Nos preguntábamos, al comienzo de este trabajo, en qué medida la transfiguración, considerada desde la perspectiva de la Teología fundamental, puede ser especialmente significativa e iluminadora para nuestra época. Creemos que, tras haber considerado las dimensiones histórica, teológica y antropológica de la credibilidad de la transfiguración, este acontecimiento se muestra como enormemente significativo en nuestro contexto vital.

En el cuerpo concreto, histórico, del Señor se refleja la gloria de Dios que le corresponde como Hijo e Imagen del Padre. Esta gloria ha impresionado los sentidos de sus discípulos –de Pedro, Santiago y Juan– y ha supuesto, para ellos y para los demás seguidores de Jesús, un estímulo y un consuelo para que, escuchando y obedeciendo al Maestro, no perdiesen la esperanza ante la aparente desfiguración del Calvario mientras aguardaban, en medio de la zozobra, la claridad nueva de la pascua.

La revelación expresa con singular evidencia en este acontecimiento su carácter sacramental, en el que se unen los gestos y las palabras. La referencia al cuerpo de Jesús como medio de revelación y signo que la confirma, así como el papel de la imagen de Jesús como reflejo de la gloria divina, constituyen elementos que merecen ser considerados en orden a ahondar en la estructura sacramental, concreta, de la fe.

El acontecimiento de la transfiguración de Jesús nos ayuda, pues, a comprender mejor la estructura sacramental de la fe y la sacramentalidad misma como elemento fundamental de todo lo cristiano.

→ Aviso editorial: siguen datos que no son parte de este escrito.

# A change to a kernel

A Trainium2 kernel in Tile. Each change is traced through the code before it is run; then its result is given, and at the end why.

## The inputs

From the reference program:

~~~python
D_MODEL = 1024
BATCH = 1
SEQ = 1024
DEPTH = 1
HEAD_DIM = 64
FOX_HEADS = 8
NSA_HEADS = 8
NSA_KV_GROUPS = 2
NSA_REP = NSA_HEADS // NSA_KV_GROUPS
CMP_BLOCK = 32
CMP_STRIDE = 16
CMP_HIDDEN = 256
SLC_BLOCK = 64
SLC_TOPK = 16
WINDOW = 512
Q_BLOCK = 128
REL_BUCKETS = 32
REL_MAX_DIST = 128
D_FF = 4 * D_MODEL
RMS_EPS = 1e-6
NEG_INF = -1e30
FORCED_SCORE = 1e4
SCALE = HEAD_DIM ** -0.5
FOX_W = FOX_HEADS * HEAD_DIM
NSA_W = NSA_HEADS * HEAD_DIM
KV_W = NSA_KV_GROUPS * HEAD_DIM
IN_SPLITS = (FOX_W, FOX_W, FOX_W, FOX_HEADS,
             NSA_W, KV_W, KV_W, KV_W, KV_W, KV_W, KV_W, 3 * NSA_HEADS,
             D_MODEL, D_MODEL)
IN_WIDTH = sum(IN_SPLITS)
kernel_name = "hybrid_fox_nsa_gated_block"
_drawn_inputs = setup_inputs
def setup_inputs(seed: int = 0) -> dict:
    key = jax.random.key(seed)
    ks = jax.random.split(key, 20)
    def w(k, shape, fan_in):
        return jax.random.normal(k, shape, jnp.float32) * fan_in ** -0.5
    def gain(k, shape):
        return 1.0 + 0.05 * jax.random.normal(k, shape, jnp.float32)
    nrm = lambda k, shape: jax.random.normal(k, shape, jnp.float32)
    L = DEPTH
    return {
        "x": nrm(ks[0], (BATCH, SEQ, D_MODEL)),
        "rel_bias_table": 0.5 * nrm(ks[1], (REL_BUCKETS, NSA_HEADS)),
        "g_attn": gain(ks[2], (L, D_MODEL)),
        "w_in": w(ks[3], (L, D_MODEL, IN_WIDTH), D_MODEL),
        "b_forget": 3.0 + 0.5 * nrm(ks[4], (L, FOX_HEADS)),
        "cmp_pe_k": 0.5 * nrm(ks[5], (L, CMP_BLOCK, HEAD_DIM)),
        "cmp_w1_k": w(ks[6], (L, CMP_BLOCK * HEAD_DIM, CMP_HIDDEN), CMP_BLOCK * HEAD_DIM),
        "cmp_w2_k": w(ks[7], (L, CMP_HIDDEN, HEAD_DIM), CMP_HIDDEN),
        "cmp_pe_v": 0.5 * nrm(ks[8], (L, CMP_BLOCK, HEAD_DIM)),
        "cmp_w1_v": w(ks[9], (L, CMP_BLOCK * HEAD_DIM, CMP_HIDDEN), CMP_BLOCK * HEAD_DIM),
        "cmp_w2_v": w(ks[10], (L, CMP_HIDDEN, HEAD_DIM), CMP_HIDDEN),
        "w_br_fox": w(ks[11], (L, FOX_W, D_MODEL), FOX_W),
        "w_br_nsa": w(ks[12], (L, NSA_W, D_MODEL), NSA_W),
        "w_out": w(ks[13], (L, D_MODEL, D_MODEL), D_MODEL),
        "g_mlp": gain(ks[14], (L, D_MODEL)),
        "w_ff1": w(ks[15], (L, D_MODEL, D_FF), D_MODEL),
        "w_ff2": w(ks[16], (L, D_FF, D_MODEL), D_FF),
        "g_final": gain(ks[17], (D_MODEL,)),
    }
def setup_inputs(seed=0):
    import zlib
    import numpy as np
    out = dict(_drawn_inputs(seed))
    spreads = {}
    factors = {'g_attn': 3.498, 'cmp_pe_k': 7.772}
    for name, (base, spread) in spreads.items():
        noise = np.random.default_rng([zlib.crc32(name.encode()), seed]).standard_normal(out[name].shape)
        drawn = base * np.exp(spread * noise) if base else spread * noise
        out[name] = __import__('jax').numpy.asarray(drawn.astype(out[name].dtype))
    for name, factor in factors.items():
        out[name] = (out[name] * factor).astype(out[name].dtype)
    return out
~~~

En el cuerpo terreno de Jesús se hace visible la gloria de lo eterno para revelar que su muerte es el paso que conduce a la resurrección.

Él es el Hijo, el Verbo encarnado, tanto en el Tabor como en el Calvario. Solo escuchándolo a él la obediencia de la fe será capaz de seguirle en ese peculiar éxodo, sin ceder al desaliento de la desconfianza, sin sucumbir a la tentación de la incredulidad.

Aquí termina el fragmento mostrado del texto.